Major clinical utility: maximized diagnostic yield in patients with rare diseases.
Best-in-class WES diagnostic tool: mean sequencing coverage 174x, and ≥99.4% of base pairs (bp) covered at ≥20x.
Comprehensive, transparent and traceable analytic validation.
Improved coverage of challenging genes (e.g. PKD1, RPGR [ORF 15], GBA) and identification of 1,501 clinically relevant non-coding variants.

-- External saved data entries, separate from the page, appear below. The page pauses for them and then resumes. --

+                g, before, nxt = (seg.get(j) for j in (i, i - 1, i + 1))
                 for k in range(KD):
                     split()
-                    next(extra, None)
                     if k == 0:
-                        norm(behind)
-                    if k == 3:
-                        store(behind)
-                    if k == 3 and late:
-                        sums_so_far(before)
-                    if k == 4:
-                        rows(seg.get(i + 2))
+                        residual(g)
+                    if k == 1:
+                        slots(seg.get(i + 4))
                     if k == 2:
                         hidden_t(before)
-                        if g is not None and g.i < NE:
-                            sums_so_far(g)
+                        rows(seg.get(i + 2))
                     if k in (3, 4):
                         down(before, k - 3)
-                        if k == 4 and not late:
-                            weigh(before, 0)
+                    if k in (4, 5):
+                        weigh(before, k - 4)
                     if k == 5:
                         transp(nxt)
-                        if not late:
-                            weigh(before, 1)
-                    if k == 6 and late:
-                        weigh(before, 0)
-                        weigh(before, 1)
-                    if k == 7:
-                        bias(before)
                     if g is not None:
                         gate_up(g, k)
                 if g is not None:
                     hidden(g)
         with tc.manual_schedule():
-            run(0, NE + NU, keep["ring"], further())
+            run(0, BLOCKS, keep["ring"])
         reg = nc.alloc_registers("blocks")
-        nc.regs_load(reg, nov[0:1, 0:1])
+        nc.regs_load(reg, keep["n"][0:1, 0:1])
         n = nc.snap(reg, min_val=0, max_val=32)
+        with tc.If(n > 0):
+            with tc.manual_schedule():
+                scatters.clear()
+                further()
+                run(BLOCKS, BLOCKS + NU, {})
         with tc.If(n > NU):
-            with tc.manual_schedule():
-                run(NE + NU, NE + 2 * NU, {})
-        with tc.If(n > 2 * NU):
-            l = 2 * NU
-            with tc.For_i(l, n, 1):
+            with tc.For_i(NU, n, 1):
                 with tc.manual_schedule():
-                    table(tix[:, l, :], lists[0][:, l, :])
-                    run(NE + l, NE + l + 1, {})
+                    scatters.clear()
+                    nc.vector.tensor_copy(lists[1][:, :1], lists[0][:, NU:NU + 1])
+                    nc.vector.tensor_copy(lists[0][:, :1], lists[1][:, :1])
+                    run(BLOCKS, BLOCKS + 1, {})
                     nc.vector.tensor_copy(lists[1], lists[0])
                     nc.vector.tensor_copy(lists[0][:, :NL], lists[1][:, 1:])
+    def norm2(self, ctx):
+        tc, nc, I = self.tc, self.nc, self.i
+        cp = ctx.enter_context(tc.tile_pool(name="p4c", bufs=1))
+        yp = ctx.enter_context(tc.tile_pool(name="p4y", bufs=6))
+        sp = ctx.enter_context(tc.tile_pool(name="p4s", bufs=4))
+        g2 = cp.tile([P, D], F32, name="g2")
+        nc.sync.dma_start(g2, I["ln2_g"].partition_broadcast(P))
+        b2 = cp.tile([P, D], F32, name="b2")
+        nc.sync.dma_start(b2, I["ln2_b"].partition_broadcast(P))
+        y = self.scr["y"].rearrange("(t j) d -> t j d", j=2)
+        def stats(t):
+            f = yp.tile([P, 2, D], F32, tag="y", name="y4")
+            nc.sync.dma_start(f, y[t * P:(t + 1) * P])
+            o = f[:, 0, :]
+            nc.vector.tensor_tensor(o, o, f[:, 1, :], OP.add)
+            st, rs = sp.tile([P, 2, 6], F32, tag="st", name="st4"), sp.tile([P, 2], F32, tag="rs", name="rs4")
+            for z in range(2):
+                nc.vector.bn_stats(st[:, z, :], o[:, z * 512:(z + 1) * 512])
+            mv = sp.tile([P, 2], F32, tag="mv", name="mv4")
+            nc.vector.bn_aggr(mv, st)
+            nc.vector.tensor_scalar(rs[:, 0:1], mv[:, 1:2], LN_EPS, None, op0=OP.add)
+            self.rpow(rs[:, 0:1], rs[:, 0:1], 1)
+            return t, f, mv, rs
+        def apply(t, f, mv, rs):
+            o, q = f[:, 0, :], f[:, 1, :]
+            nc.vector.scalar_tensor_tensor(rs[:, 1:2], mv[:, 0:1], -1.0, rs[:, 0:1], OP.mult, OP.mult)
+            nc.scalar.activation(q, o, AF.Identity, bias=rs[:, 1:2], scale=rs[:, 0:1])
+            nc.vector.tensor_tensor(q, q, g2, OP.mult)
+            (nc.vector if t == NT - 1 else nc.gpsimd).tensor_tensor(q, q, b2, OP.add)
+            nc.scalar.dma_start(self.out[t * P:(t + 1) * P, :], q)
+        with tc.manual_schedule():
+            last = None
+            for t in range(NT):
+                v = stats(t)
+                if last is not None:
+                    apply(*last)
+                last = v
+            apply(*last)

Comprehensive and high quality interpretation by rare disease expert team of PhD geneticists, certified geneticists and clinical consultants.
Comprehensive and customer friendly reports.
- Complex phenotypes with multiple differential diagnoses
- Genetically heterogeneous disorders
- Suspected genetic disorders where a specific genetic test is not available
- Inconclusive previous genetic testing
We accept blood, saliva, and isolated DNA samples. Simplified test requisition through secure portal, Nucleus, or by paper.
High-quality exome capture technology and NGS methods to obtain deep and uniform clinical-grade WES data.
3. Analysis and interpretation
Proprietary automated bioinformatics processes to rapidly and reliably produce clinically relevant information from the sequencing data.
4. Clinical statement
A team of geneticists and specialized clinicians interpret the results utilizing information from latest publications and databases to produce a comprehensive clinical statement. Through our online portal, clinicians have full transparent access to their individual patients’ performance and quality data. Data return in various formats (BAM, FASTQ, and VCF) available for a fee upon request.
Whole Exome Plus
Whole Exome Plus includes high-quality Whole Exome sequence analysis of single patient cases, coupled with Whole Exome Deletion/
Duplication analysis. Deletion/Duplication analysis enables detection of copy-number variants.
Whole Exome Family Plus
Whole Exome Family Plus includes high-quality Whole Exome sequence analysis of an index patient and parents (trio) or other family members, coupled with Whole Exome Deletion/Duplication analysis of the index patient. Whole Exome Family Plus is an essential tool for detecting de novo mutations and copy number variants, which underlie many of the early-onset diseases.